I wonder what it would be like to wake up and realize 6 months or a year or longer had passed.
Also, would this mean you don’t “age” during that time - if your body is not growing cells, this would mean you aren’t technically getting older, right?
The concept actually sounds very good - I mean, assuming you had a serious illness, they could put you into hibernation until they could figure what to do.
Would you be willing to make like a bear and hibernate?
I am obviously making the assumption in this post that my body slowed by “hibernation” would slow my aging, say 1 year of hibernation = 2 months or so of aging … I have absolutely no basis for that whatsoever.
But if it worked that way, depending on my personal situation, in abstract I’d like to do it at the end of my life … say 84 and s-l-o-w it all down to down to make it to 100.

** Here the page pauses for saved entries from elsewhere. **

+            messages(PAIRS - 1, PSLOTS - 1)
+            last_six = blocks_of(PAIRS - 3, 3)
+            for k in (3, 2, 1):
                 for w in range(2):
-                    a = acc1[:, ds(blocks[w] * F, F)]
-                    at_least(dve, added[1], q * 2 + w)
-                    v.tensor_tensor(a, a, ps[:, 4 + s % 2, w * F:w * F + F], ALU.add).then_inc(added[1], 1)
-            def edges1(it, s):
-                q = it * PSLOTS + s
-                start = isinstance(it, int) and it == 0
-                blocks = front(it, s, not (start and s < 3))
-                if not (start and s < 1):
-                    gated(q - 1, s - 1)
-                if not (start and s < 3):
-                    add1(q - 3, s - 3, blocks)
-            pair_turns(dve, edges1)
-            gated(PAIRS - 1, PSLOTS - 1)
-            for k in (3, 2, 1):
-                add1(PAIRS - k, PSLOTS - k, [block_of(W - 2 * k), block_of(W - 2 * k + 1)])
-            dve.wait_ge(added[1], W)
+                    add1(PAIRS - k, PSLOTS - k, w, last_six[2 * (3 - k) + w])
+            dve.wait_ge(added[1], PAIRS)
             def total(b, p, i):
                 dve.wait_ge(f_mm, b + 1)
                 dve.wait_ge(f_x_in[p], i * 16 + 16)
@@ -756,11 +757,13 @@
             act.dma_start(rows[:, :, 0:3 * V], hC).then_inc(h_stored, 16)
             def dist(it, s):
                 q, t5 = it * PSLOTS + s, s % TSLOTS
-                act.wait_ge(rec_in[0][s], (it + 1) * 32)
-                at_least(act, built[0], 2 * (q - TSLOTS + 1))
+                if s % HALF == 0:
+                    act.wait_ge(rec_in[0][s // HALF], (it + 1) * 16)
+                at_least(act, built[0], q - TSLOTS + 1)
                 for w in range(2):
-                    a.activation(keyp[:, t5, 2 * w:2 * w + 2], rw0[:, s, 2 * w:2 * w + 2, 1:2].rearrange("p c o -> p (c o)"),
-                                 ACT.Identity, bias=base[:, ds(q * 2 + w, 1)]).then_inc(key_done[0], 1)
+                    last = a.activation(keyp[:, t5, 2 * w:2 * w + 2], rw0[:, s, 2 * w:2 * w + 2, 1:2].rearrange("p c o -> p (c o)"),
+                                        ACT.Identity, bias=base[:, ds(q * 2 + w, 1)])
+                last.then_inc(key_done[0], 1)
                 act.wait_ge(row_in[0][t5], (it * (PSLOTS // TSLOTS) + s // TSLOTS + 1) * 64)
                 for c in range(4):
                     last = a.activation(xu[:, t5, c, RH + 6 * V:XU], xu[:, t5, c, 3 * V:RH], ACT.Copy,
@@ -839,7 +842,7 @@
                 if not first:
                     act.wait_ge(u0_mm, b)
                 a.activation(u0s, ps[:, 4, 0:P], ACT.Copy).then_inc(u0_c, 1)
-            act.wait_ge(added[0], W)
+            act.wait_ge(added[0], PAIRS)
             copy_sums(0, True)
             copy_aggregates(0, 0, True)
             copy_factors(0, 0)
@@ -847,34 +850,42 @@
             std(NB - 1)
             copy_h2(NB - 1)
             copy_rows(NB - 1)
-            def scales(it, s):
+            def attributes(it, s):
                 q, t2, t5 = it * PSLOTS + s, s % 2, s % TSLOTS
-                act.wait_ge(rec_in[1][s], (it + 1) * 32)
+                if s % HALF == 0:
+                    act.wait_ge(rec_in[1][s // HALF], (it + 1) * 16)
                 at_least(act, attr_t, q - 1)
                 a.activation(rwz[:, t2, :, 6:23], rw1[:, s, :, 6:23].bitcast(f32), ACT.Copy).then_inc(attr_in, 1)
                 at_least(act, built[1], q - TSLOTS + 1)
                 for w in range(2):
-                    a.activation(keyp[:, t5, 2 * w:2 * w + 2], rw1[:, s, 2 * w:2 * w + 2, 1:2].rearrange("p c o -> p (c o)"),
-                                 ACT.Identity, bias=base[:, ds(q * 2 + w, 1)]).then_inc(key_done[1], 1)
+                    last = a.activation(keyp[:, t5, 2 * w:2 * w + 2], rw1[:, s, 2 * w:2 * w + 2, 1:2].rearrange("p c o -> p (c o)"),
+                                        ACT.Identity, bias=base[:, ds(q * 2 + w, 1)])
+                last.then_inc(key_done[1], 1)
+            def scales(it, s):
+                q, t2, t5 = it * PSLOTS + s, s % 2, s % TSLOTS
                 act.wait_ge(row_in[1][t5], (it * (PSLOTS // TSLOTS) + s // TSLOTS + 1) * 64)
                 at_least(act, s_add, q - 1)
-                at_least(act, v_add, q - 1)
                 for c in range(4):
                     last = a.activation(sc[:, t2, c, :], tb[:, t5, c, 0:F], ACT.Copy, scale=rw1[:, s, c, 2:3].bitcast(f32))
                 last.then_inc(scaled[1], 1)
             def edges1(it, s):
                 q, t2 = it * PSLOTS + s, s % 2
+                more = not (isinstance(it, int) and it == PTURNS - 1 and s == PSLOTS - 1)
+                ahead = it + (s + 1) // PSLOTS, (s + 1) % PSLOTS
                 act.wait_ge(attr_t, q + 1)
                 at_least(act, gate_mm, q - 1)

My dad used to ‘hibernate’ to save money. Basically, he wouldn’t spend any money unnecessarily. It would be nice if I could hibernate through the winter to save the cost of propane heating.
I can see it now:
“In tonights news, authorities discovered a local area family was found sound asleep for 3 months, and their personal possessions missing.”

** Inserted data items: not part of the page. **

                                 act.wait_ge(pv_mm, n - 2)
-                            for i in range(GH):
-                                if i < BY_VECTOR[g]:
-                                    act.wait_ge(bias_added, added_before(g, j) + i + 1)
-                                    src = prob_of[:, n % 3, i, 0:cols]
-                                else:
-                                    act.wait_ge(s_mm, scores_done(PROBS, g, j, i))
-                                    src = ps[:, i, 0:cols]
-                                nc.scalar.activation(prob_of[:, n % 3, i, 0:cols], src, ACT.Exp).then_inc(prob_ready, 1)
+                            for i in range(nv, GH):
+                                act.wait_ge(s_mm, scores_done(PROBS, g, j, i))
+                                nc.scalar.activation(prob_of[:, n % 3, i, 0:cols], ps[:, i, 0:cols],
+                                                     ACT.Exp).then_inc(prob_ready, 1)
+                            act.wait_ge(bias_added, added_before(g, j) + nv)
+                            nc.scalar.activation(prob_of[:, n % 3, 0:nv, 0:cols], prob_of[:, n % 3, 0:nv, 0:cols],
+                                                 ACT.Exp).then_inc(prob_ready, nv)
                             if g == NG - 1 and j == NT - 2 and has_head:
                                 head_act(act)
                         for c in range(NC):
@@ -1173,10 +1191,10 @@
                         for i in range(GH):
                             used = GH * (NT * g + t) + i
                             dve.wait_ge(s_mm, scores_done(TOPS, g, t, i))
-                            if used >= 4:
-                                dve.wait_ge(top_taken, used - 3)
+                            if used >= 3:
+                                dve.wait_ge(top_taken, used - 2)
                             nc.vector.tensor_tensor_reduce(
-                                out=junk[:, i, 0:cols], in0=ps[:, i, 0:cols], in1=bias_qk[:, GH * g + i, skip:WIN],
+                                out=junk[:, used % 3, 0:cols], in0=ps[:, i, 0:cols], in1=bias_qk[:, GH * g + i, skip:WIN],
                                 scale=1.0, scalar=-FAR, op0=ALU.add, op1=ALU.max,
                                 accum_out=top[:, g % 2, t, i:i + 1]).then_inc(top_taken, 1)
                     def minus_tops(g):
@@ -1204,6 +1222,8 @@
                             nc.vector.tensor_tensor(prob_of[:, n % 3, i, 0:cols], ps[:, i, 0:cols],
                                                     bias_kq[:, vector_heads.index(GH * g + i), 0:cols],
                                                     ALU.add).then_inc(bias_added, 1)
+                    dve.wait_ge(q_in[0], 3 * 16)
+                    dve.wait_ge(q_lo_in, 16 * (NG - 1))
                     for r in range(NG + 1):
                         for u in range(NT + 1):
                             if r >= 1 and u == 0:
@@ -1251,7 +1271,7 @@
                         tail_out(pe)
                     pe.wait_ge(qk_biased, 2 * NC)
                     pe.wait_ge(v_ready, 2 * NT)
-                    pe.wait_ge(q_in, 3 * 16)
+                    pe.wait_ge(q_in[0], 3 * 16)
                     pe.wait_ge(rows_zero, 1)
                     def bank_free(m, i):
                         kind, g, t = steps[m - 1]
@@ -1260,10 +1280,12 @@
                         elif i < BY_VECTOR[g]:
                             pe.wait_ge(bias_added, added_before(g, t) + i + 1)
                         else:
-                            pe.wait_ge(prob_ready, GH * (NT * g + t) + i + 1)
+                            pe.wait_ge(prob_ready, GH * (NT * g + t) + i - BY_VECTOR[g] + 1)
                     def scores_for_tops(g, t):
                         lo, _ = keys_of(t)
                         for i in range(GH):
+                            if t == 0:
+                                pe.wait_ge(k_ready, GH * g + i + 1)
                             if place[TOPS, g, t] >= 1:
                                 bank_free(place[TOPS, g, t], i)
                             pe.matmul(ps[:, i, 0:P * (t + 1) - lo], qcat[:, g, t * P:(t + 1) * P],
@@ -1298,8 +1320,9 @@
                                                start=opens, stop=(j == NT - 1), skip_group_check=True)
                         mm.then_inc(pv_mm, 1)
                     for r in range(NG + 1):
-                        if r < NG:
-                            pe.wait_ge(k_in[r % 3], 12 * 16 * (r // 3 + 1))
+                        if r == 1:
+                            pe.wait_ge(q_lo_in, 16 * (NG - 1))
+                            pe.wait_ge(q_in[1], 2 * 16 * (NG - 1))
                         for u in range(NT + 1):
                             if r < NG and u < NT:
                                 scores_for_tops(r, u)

Lets not allow this get into the wrong hands, ok? :eek:
I think that they used to put people in “suspended animation” for months at a time to make them lose weight. One of my college professors said something about the singer Caruso doing this. Has anyone else heard this?
Well if a bear loses all that weight then it’s still metabolizing, right? I always wondered how their kidneys stayed functional. I’m totally lost. Wake me up when dumb people run the earth.
This was in Valley of the Dolls – they called it the Sleep Cure, I think, and it was used (in the book, I don’t know about real life) both for dieting and for drug rehab. Just for a week, not for a month, and it was sodium pentathol or something, not suspended animation.